Required action: The number of lines holding the string "stayed" is all that is wanted; count them in the records below.

:: Provided entries ::

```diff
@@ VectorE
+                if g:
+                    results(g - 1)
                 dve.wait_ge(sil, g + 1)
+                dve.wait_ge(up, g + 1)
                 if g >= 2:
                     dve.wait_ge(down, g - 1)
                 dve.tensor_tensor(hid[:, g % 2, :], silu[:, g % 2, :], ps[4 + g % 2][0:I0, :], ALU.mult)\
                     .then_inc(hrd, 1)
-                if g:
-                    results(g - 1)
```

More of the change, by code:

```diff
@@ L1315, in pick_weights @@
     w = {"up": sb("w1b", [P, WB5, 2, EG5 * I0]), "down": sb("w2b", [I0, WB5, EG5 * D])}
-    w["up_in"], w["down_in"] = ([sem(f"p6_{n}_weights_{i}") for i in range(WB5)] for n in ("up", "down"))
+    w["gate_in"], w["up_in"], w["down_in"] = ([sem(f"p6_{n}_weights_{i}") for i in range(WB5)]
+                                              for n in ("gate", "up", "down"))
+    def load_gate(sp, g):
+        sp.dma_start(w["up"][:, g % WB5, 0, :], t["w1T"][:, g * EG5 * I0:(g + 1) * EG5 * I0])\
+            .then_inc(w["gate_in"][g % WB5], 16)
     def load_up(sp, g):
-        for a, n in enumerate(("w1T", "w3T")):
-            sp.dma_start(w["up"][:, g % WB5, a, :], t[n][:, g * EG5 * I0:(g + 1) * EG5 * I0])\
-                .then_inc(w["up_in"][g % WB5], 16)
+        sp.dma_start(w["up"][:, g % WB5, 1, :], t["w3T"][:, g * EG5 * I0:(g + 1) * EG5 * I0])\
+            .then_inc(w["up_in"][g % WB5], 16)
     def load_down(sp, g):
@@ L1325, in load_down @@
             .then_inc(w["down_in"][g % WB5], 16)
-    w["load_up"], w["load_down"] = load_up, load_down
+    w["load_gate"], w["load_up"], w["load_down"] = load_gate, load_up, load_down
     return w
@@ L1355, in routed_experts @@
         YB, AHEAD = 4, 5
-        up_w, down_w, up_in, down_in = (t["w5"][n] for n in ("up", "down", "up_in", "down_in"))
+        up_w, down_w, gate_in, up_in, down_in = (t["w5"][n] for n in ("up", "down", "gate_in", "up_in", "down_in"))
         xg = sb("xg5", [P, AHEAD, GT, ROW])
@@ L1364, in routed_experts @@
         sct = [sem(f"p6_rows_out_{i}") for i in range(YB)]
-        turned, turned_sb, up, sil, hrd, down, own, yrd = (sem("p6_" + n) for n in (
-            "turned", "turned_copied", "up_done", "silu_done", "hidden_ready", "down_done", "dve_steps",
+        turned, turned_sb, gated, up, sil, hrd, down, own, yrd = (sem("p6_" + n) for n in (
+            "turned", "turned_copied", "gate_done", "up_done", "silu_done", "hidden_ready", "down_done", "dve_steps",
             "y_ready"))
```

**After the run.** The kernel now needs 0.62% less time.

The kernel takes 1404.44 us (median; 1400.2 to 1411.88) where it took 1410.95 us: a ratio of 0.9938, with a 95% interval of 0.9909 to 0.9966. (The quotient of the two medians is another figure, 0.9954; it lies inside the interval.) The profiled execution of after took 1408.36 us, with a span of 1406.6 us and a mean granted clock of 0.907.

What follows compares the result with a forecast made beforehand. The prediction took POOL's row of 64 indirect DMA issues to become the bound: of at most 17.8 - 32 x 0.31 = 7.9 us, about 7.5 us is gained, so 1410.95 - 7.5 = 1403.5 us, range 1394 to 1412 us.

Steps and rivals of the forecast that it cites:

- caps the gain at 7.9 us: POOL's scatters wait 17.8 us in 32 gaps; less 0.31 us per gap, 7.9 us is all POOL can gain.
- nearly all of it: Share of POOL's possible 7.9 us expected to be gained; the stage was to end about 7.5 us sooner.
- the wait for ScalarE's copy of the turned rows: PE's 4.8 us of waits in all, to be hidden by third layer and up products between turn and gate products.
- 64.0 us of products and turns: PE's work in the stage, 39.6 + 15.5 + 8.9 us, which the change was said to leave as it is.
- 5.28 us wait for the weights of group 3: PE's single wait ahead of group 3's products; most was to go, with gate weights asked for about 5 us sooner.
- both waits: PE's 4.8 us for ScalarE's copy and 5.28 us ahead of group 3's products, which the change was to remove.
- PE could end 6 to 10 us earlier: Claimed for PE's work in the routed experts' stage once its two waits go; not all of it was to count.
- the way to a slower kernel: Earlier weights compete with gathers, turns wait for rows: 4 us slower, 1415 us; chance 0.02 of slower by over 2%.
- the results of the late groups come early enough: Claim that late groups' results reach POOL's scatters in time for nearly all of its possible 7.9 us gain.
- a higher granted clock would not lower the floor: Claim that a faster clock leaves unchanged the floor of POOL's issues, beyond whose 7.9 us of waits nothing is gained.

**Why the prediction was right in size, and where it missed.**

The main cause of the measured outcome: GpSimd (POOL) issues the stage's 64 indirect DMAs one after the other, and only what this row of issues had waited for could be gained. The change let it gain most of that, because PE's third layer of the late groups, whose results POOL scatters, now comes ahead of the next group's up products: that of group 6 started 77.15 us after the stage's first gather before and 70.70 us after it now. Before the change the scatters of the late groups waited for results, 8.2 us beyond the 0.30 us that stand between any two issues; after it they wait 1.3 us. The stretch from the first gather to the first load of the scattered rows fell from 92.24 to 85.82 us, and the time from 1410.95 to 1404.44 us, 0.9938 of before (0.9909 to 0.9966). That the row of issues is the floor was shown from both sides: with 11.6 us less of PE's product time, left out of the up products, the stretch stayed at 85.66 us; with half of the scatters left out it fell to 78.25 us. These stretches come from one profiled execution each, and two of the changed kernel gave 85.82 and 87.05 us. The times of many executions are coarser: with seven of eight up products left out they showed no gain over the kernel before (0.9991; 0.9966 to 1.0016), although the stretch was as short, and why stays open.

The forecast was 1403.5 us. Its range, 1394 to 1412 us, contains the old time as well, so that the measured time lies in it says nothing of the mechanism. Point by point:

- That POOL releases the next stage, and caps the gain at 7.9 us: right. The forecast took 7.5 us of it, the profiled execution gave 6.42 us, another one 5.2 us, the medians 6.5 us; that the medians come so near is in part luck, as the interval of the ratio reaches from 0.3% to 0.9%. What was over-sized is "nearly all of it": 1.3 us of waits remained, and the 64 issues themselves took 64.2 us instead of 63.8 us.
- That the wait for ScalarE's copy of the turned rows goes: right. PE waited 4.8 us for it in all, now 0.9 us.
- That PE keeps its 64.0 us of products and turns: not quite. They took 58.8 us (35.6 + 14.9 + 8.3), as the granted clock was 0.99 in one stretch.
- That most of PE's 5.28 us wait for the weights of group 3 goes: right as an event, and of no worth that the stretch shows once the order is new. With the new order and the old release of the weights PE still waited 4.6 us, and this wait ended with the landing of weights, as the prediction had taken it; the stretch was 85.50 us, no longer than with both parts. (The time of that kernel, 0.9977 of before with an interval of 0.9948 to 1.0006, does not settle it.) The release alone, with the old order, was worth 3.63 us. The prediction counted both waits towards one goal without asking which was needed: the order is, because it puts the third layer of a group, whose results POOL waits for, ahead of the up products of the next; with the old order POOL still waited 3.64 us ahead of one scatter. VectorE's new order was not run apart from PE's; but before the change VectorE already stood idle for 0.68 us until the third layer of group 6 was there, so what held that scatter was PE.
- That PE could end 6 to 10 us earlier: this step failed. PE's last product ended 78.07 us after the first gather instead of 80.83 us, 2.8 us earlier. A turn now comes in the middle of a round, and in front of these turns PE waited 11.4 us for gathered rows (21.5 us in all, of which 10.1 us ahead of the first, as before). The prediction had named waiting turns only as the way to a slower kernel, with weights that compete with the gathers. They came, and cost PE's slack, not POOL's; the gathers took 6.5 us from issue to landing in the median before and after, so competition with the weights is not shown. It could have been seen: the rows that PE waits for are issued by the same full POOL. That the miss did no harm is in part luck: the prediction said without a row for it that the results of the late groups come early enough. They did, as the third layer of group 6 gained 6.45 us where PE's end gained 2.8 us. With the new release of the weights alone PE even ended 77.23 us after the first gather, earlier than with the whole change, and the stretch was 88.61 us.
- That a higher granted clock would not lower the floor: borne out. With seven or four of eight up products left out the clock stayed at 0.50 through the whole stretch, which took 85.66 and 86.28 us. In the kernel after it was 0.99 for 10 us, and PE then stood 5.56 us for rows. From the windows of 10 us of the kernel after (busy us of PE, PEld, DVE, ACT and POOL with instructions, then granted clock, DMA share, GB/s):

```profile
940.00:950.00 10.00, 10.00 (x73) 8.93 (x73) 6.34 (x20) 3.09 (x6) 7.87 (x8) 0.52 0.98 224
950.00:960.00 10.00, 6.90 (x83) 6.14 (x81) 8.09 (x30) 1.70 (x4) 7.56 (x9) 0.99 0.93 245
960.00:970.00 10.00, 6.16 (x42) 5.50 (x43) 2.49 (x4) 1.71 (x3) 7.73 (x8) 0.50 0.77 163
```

:::

Answer to the exercise: 2